Jadi, awalnya tuh disuruh buat skrip video, kukira hal itu bisa jadi bahan belajarku untuk membuat naskah skrip--yang belum pernah aku pelajari. Nah, tetapi aku gagal untuk ikut pelatihan di awal. Sementara, aku kebagian syuting video dan editing-nya. Haduh.

Awalnya sih aku ragu, karena aku benar-benar awal di dunia videografi. Ya, sedikit-sedikit bisa sih, cuma dasar-dasarnya aja. Tetapi kalau untuk bikin video bahan ajar yang formal, belajar lighting, shoot kamera, audio, dll, aku gak pernah belajar sampai segitunya.

Tapi, aku mikir lagi sih. Mungkin ini kesempatan aku belajar langsung di lapangan. Ya, aku udah punya basic-nya dan sekarang Allah kasih ladangnya untuk belajar. Mahabesar Allah dengan segala ketetapan-Nya. Di satu sisi aku juga ragu tapi aku selalu ingat pemikiran aku yang ini. Pasti Allah kasih aku kebaikan di project ini--salah satunya buat aku belajar videografi--sebelum mungkin Allah kasih pekerjaan di luar sana.

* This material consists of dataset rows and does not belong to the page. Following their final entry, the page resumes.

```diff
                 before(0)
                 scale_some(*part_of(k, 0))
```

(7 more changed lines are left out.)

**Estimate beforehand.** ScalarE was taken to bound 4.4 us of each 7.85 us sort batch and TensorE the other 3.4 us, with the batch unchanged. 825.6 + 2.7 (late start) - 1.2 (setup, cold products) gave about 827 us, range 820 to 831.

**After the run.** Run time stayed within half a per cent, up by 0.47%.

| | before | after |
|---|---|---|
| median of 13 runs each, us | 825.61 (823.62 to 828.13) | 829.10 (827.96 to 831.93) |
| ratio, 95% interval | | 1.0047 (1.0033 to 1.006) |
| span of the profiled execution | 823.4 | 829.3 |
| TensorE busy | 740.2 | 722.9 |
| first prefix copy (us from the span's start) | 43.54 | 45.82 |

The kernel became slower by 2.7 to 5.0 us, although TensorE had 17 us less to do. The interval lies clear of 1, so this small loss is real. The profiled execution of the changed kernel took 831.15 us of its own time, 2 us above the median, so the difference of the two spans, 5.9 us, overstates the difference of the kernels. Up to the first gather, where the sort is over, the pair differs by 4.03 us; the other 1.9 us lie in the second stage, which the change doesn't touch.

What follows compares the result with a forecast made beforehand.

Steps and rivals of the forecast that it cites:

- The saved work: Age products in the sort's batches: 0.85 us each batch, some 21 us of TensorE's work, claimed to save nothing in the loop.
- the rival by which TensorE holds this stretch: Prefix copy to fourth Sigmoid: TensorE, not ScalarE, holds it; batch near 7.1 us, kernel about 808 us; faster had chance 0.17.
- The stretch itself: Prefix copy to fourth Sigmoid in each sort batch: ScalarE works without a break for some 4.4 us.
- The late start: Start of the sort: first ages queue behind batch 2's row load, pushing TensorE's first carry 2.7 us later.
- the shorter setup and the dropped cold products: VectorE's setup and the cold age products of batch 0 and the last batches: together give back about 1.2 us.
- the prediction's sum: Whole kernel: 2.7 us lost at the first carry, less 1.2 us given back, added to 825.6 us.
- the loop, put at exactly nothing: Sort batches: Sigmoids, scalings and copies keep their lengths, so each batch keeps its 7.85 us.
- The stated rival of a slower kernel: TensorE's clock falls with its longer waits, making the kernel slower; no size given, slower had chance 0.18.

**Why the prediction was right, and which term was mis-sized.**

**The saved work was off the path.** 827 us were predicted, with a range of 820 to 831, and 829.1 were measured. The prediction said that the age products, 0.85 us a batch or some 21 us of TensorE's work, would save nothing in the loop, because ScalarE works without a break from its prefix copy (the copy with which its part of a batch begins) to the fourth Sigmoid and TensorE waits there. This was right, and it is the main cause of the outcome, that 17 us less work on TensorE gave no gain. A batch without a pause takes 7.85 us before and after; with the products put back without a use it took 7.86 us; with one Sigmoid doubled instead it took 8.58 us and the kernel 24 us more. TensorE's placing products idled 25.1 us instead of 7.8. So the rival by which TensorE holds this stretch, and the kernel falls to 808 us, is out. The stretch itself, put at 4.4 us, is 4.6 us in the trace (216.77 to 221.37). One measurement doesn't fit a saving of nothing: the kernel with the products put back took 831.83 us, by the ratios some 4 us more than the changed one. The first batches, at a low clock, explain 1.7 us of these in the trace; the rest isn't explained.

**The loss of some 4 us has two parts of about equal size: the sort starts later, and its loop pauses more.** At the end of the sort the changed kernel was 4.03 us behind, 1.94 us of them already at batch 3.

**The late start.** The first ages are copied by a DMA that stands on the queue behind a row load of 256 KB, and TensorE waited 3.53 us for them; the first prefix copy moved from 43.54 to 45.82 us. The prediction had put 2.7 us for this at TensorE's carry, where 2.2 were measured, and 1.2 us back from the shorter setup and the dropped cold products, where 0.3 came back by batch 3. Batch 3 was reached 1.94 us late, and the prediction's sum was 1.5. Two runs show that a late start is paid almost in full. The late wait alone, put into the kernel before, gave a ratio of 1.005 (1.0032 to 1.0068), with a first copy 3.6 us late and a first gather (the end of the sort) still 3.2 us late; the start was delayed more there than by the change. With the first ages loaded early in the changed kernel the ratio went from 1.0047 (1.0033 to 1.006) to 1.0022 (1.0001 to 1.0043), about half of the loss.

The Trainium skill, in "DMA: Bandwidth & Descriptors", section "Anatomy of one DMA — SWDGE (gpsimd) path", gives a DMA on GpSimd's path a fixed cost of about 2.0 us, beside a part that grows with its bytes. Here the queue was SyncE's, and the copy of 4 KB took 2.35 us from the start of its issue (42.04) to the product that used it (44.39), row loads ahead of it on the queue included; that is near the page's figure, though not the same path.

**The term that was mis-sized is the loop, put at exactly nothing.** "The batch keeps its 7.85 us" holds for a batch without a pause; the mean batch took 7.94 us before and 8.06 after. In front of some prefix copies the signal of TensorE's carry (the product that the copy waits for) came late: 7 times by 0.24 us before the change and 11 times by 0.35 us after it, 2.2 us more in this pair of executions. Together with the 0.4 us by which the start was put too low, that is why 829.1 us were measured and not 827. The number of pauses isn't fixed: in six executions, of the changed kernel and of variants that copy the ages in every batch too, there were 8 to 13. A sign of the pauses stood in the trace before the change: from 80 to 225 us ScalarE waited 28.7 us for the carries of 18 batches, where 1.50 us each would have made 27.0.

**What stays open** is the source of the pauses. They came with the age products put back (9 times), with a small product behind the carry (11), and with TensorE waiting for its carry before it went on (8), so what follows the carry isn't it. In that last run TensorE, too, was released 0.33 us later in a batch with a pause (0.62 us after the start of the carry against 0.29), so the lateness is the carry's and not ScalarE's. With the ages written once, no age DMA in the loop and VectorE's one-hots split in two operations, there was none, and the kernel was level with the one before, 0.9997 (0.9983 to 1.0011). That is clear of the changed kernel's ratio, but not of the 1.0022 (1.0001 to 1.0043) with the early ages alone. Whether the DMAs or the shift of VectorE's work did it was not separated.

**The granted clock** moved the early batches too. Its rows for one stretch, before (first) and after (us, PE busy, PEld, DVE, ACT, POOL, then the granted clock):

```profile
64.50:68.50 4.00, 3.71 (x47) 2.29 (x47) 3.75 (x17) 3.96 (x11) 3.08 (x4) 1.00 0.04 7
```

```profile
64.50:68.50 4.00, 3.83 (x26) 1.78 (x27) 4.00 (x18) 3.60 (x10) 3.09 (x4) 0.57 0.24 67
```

Nah, sebelum syuting berlangsung, kami dijeda dulu seminggu untuk mempersiapkan alat dan bahan video. Ya Alhamdulillah lah gak kaget banget untuk langsung terjun lapangan. Tetapi, tiada diduga lagi, ada dosen lain yang menghubungiku untuk minta bantuan lain. Apa itu?

Jadi, dia minta tolong aku buat bantu pekerjaan desainnya. Ya, Desain! Padahal, aku tahu betul kemampuan desainku sangat cetek. Terlalu prematur bagiku untuk bantu pekerjaan desain orang lain. Tapi, lagi-lagi aku berpikir. "Apalagi nih kebaikan yang  Allah kasih?"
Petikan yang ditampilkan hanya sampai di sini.